Marie pleurait sur les pieds de Jésus (Chester Brown)

Chester Brown. – Marie pleurait sur les pieds de Jésus. – Paris : Cornélius, 2016. – 269 p.


Bande dessinée







Résumé : Quel rôle les femmes ont-elles joué dans la grande histoire de la Bible ? À quels moments le corps et la sexualité ont-ils influencé le récit de ce mythe fondateur ?

En s’interrogeant sur les raisons qui poussent Matthieu à intégrer cinq histoires de femmes dans sa généalogie de Jésus, Chester Brown développe un point de vue audacieux sur l’usage du corps et de l’argent dans les Évangiles. Il s’approprie ainsi neuf passages, extraits des Écritures, qui remettent en question le tabou de la prostitution, la fonction première du don et l’obéissance aveugle à Dieu.

Les destins croisés de Tamar, Rahab, Ruth, Marie et Bethsabée nuancent l’idéologie enracinée d’un corps féminin procréateur et immaculé. Loin d’être puni, le travail sexuel apparaît comme un état de fait, où la femme devient complice de la volonté de Dieu. De la même manière, les adorateurs imbéciles qui suivent avec acharnement les consignes du Tout-Puissant ne sont pas pour autant récompensés. Bien au contraire, désobéir permet de prouver sa valeur.

Commentaires : Chester Brown est un auteur de bandes dessinées d’origine montréalaise plutôt étonnant. Ici, encore une foi dans une BD très documentée, à la fois ambitieuse et, jusqu’à un certain point impudique, celui-ci nous offre une interprétation personnelle des liens naturels entre la religion, la prostitution et l’obéissance à l’autorité divine. Tout en s’appuyant sur de nombreuses sources, dont certains textes de la Bible. La question qui se pose : Marie, mère de Jésus, était-elle une prostituée ? Et Jésus condamnait-il la prostitution ? À une époque où des femmes comme Bethsabée, Ruth, Rahab et Tamar (quatre prostituées que l’apôtre Mathieu a intégrées dans la généalogie de Jésus en rédigeant son évangile quelques années après la crucifixion du Christ). Elles qui auraient fait ce choix de vie afin d’améliorer leur statut social.

Intéressante perspective de débats qui nous amènent à remettre en question la moralité d’une époque où la normalité d’une pratique était possiblement acceptée, action rédemptrice en opposition aux commandements d’un Dieu dominateur. Intéressant aussi quand on sait que les préceptes religieux qui découlent du Livre saint continuent de prôner jusqu’à aujourd’hui l’abstinence sexuelle avant le mariage.

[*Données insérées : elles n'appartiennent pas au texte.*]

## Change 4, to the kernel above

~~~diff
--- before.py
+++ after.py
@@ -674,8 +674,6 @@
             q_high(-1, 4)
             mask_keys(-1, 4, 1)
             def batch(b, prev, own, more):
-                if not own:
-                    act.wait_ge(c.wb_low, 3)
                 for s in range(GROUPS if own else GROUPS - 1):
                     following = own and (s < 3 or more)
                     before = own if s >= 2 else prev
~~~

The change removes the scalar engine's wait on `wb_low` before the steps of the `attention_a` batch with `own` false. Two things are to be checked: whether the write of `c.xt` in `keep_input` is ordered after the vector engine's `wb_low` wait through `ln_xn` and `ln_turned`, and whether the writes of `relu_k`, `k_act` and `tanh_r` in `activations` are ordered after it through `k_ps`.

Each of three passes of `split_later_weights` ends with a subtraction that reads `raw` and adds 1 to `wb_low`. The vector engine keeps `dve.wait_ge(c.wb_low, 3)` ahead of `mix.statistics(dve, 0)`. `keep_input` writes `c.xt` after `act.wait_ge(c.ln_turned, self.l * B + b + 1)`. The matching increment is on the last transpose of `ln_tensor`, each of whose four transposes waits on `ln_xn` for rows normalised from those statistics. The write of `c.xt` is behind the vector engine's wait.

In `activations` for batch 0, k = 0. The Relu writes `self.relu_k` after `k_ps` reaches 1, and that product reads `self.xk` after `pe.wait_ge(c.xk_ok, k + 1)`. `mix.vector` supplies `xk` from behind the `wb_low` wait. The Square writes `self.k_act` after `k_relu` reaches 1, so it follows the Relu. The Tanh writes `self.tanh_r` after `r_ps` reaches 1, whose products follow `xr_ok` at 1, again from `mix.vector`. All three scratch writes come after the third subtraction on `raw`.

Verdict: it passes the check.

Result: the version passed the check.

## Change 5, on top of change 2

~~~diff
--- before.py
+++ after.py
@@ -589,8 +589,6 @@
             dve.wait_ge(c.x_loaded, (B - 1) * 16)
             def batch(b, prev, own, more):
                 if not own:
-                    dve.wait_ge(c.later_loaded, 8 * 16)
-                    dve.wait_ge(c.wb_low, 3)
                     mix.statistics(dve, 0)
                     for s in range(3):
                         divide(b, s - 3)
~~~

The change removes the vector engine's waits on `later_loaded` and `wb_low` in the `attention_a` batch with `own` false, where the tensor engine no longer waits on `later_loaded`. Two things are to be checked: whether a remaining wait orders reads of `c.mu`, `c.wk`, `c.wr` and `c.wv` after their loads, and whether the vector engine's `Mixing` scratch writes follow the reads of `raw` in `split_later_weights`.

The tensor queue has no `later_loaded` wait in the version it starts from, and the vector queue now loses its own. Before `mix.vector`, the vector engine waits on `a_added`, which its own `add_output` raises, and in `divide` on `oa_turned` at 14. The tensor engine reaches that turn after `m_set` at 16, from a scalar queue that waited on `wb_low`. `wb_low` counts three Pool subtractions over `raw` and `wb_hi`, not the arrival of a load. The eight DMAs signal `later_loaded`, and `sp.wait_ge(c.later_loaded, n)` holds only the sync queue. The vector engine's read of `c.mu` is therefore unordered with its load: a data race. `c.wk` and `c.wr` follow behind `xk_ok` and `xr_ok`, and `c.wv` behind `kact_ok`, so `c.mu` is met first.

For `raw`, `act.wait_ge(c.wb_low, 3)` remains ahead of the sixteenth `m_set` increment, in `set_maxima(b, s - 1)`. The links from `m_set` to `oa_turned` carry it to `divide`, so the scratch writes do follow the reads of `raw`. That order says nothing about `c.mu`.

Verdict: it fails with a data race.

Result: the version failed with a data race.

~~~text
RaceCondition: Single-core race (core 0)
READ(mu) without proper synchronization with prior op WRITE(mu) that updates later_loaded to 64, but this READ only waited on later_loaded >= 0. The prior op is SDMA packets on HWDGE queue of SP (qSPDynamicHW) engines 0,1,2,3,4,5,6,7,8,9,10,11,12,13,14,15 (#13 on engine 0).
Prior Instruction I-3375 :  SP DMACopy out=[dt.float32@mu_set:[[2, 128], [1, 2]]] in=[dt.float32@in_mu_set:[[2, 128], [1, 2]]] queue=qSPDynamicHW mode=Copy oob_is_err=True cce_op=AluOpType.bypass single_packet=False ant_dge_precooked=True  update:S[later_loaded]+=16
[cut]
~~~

Et qu’en est-il de la réalité ? …

Chester Brown nous présente chacune des neuf histoires qui composent cet ouvrage sans artifice. En complément, il commente et analyse sur plusieurs pages (près du tiers de l’ouvrage) à partir d’une impressionnante documentation, résultat d’une recherche colossale. Le résultat est fort convaincant avec des textes sans artifice et un dessin d’une simplicité déconcertante qui caractérise les BD de cet auteur canadien. Le tout incrusté à raison de quatre cases par page qui mènent à l’essentiel de la thèse mise de l’avant.

Une lecture fort agréable à anticiper malgré un titre qui, de prime abord, est plutôt intriguant. Un ouvrage qui démontre, lui aussi, comment l’interprétation historique d’une autre époque (ici, sur des thèmes liant la sexualité, l’argent et la morale) peut se nuancer sur la base de recherches approfondies. Comme quoi, tout n’est jamais complètement noir ou complètement blanc lorsqu’on relit l’histoire de l’Humanité.

Ce que j’ai aimé : Le sujet évidemment. Entre autres, la représentation visuelle de Dieu, lorsqu’Il interagit avec certains personnages.